Анидизиус никогда не любил людей. Те ничего не понимали ни в высоком искусстве, ни в магии, ни в уважении. Они не умели любить. Не умели любить так, как умели любить вампиры… Не умели слушать, подчиняться… Из них выходили плохие слуги, плохие подданные. Анидизиус Тироширфер был выходцем из бедной и незнатной семьи, но теперь он получил доступ к тому, что было очень и очень важно. Сам Вэлэриу, казалось, доверял ему… Если этот вампир, вообще, мог кому-то доверять…
В последнее время Анидизиусу постоянно казалось, будто тучи снова сгущались над вампирами. Будто какая-то невидимая угроза снова повисла над ними, словно дамоклов меч. Будто вот-вот разразится гроза, какой не бывало со времени Великой Войны… Анидизиус признавался самому себе, что он очень боится этой грозы, что не хочет увидеть ужасы тех лет наяву… В тех рукописях, где сохранились воспоминания о тех годах, рассказывалось о таком… Что не снилось человеку, который обладал даже очень хорошей фантазией.

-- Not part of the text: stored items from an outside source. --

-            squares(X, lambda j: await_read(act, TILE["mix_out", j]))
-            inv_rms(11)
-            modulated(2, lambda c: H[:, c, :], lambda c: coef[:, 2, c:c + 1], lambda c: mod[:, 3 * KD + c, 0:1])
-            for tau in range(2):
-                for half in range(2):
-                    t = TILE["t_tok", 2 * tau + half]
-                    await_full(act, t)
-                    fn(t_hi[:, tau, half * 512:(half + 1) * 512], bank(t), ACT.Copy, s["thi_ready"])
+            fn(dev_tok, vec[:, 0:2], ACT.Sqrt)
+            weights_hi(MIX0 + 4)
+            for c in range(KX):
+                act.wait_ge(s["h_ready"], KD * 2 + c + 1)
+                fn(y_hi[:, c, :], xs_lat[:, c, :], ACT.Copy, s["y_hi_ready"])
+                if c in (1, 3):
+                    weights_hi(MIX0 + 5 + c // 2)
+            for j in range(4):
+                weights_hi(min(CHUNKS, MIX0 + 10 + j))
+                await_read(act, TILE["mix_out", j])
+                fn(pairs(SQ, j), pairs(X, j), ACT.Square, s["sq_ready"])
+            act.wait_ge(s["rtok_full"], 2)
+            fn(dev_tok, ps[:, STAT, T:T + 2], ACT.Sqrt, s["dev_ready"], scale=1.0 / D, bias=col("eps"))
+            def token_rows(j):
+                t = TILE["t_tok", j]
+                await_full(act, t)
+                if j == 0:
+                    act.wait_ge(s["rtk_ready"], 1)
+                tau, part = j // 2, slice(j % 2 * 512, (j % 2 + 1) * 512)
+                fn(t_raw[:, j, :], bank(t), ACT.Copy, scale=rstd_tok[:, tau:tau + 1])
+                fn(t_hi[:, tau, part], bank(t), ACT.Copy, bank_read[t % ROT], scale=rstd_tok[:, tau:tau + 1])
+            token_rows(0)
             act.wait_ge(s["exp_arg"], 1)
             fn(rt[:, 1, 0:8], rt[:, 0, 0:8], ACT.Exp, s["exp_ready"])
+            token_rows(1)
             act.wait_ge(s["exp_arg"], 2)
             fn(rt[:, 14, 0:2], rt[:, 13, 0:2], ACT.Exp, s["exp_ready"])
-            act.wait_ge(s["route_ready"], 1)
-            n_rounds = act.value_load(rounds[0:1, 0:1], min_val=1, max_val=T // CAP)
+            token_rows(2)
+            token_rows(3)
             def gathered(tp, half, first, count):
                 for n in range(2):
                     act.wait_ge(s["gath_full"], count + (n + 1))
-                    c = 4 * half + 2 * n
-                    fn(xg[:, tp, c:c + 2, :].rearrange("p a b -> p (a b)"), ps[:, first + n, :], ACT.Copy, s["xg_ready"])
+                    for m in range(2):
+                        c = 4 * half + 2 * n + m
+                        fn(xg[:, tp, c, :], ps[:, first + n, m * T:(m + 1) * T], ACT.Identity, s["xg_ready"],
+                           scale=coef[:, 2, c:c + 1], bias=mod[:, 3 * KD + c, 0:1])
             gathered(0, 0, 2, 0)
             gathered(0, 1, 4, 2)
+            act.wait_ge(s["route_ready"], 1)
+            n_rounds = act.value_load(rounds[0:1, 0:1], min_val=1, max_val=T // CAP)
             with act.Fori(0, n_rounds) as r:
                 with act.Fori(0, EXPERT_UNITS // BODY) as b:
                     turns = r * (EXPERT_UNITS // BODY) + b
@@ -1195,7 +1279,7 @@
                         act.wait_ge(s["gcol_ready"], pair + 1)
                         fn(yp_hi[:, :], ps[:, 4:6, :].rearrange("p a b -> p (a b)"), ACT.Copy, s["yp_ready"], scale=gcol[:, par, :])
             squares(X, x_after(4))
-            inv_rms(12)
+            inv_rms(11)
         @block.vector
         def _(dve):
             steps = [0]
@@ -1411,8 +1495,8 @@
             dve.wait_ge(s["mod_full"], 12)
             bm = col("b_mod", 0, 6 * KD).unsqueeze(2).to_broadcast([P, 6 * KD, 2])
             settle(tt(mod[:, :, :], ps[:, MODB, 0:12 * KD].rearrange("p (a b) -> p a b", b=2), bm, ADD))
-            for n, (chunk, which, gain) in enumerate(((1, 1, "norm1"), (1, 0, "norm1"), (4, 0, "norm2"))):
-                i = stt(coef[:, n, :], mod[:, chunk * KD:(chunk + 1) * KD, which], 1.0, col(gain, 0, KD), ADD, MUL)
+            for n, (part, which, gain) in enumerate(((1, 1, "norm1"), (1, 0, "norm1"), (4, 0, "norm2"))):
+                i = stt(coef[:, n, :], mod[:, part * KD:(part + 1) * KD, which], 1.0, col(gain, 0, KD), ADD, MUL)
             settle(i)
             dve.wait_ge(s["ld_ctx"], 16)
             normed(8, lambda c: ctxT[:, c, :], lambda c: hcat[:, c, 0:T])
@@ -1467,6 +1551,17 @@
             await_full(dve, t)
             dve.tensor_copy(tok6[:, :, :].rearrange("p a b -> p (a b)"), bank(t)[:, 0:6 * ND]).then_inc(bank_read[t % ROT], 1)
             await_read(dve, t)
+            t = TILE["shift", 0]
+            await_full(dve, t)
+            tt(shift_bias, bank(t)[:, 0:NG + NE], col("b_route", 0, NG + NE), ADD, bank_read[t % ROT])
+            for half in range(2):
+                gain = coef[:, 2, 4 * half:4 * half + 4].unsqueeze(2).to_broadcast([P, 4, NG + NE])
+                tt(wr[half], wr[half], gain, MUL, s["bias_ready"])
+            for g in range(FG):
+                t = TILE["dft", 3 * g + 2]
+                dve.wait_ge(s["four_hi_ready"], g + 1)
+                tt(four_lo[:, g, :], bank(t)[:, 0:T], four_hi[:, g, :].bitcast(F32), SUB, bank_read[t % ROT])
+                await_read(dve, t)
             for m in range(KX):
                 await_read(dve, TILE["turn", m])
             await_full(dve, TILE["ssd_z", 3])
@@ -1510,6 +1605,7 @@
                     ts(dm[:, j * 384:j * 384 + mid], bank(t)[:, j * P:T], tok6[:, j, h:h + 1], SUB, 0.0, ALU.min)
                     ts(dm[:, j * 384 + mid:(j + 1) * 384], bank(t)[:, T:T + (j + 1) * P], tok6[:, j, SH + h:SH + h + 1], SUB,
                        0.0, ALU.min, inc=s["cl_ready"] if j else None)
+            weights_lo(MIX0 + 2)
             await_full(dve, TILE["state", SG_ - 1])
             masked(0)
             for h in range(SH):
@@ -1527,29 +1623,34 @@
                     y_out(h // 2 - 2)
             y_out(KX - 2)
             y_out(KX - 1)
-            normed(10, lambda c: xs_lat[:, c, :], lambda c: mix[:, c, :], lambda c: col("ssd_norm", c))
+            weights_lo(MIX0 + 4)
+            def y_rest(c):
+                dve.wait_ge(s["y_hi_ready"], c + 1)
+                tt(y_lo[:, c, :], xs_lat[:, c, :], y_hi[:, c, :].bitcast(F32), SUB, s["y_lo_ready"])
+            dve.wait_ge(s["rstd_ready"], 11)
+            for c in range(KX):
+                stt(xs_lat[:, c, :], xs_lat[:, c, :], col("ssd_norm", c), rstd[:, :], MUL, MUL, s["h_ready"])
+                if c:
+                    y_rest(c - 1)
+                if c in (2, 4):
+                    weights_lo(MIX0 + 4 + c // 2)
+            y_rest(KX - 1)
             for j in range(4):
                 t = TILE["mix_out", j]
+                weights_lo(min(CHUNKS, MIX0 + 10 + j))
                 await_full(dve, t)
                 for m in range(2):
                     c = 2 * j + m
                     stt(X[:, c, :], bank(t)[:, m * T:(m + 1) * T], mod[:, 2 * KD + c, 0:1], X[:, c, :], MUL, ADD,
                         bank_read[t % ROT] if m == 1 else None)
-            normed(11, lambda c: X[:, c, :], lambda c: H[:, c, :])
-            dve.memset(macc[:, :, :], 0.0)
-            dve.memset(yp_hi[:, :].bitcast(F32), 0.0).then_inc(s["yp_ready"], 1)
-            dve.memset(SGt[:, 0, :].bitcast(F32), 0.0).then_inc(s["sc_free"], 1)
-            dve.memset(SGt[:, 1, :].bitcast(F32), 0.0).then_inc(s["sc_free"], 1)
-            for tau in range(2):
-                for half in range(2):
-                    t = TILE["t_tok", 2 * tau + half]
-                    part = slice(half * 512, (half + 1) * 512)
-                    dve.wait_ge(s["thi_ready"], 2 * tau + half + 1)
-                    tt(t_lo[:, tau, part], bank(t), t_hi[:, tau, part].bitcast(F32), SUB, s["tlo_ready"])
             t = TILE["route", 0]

Те ужасные сотни лет, медленно тянувшиеся, когда умирали люди, вампиры, сильфиды, эльфы, маги… Вряд ли люди, вообще, помнили – из-за чего они воюют. И зачем это тогда нужно было? Зачем? Разве маги сами не страдали от этой войны? Разве они не умирали в тех сражениях? Зачем нужно было устраивать эту кровавую бойню? Неужели, просто из-за каких-то сокровищ, золота, камней? Впрочем, Анидизиус знал это, как люди, так и маги, устроили бы подобное и из-за меньшего. Они ставили чью-либо жизнь куда ниже золота и алмазов.
Когда-то давно маленький Ани тоже мечтал о сражениях, мечтал стать героем. Когда-то он сам мечтал сражаться, словно великие воины древности. Какой же он глупый был тогда… Как мало он понимал!
– Отец! – услышал он тоненький взволнованный голос дочери. – Отец! Господин Грацеда пришёл!
Герцог входит в кабинет Тироширфера, не дожидаясь, пока тот разрешит это ему. Грацеде не нужно чьё-либо разрешение, чтобы войти в дом любого из вампиров, Вэлэриу имеет на это право по своему происхождению и положению в обществе. Вэлэриу Грацеда, это имя было знакомо, пожалуй, любому вампиру.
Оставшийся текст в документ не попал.